→ What you have to do: Please copy each line from the entries that contains the string "halves".

Collected data entries

# # #

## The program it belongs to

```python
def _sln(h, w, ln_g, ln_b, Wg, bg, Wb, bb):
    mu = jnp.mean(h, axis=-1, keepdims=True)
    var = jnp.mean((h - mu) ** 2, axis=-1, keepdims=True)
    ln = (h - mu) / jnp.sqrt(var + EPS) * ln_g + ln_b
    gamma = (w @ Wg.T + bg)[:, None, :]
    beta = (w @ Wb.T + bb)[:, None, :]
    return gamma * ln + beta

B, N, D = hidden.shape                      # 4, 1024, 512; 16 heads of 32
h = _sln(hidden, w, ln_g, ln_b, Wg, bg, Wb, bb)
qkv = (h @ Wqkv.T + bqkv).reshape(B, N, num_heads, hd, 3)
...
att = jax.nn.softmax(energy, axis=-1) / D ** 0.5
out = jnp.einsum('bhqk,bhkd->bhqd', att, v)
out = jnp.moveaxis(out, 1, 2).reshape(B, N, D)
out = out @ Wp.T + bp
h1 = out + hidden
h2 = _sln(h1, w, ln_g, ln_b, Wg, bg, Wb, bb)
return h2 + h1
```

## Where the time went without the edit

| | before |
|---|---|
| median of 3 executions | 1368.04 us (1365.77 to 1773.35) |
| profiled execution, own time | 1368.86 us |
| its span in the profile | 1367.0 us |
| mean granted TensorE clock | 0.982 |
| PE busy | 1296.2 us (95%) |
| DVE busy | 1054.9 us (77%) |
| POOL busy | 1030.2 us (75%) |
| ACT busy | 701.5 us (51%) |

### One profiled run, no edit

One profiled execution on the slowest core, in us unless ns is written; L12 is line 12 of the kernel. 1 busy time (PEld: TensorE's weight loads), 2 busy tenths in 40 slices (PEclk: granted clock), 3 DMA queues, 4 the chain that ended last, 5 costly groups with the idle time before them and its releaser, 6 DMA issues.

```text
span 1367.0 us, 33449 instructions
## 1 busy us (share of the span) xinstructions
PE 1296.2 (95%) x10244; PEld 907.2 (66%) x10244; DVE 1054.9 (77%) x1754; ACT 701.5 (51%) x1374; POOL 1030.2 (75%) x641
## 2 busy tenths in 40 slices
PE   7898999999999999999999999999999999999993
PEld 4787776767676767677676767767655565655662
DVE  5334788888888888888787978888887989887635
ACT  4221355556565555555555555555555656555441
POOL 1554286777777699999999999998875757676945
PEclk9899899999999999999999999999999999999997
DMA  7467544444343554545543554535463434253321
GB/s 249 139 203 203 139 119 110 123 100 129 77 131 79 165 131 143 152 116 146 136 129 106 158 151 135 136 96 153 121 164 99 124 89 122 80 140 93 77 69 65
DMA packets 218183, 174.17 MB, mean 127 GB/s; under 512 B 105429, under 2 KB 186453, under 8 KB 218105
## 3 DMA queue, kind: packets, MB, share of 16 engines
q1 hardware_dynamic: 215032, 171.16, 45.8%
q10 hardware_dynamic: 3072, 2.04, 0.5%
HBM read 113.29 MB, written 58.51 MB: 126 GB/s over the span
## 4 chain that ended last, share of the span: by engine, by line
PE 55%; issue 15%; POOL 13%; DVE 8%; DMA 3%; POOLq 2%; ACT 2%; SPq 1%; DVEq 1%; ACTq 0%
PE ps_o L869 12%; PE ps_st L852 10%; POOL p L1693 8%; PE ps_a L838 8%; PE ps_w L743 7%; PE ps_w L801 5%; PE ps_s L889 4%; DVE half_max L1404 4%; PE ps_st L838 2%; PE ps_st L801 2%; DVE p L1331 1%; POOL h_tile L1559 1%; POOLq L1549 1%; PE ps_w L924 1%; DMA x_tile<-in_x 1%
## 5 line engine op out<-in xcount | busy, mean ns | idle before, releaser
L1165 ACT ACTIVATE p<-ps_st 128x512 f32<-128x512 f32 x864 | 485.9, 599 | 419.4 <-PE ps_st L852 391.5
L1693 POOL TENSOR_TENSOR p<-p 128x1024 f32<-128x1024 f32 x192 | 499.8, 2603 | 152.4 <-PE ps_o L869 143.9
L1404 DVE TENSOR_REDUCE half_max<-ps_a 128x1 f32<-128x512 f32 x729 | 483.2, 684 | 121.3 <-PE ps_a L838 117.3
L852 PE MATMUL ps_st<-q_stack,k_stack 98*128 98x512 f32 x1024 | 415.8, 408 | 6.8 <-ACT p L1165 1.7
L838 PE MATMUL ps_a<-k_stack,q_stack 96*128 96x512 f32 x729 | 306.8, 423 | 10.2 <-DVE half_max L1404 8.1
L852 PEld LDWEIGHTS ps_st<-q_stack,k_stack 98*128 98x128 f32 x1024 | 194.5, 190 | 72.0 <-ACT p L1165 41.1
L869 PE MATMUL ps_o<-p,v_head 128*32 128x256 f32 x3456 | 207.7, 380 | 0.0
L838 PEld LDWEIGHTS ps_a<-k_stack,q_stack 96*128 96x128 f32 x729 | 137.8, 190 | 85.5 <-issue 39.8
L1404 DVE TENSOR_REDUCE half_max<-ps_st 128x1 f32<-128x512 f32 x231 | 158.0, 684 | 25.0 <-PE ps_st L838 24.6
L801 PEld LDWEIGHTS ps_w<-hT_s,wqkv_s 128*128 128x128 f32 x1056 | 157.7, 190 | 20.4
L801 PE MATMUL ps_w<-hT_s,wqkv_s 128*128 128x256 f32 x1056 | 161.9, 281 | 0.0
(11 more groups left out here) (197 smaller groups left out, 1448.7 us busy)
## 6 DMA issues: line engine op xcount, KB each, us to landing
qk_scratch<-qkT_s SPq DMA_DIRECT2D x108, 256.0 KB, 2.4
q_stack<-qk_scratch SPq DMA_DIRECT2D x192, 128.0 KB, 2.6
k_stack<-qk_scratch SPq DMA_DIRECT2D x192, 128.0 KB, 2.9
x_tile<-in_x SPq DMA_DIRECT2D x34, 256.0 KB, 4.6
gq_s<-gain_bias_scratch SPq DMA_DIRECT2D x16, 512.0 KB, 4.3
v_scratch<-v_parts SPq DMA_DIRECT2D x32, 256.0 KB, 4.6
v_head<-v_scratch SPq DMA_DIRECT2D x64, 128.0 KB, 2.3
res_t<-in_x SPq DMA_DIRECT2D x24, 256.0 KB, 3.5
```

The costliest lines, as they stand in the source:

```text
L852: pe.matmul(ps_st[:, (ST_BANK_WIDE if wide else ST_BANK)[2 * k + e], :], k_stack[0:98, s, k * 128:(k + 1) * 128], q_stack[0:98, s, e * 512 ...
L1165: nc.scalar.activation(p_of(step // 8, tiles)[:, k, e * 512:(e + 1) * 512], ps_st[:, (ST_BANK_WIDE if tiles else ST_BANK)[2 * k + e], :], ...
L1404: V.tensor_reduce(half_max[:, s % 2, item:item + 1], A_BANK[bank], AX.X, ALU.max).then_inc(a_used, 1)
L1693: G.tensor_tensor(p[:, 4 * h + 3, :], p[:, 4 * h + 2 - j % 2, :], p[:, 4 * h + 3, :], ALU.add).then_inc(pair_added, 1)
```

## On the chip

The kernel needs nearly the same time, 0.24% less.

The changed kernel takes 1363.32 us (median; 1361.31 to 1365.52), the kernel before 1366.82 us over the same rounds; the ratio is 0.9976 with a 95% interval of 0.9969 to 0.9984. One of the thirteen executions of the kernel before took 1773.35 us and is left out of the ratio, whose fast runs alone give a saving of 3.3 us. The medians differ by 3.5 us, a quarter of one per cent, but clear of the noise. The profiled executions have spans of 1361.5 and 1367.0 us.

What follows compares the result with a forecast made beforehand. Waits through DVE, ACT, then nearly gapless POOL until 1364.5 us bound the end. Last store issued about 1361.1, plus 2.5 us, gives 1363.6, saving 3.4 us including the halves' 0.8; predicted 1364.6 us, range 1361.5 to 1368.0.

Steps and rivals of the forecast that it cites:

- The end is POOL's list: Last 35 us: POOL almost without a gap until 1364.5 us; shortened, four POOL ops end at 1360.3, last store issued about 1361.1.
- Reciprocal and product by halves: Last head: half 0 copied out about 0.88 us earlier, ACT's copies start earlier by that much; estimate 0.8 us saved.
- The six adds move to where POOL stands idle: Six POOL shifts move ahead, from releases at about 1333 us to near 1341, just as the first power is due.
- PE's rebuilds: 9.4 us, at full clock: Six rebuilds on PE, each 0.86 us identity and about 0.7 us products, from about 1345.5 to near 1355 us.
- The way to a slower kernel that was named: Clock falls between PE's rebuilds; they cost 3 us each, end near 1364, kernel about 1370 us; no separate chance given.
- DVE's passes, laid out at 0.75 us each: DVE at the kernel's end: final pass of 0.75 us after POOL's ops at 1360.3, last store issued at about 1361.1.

# # #

→ Response to the exercise:
What follows compares the result with a forecast made beforehand. Waits through DVE, ACT, then nearly gapless POOL until 1364.5 us bound the end. Last store issued about 1361.1, plus 2.5 us, gives 1363.6, saving 3.4 us including the halves' 0.8; predicted 1364.6 us, range 1361.5 to 1368.0.
- Reciprocal and product by halves: Last head: half 0 copied out about 0.88 us earlier, ACT's copies start earlier by that much; estimate 0.8 us saved.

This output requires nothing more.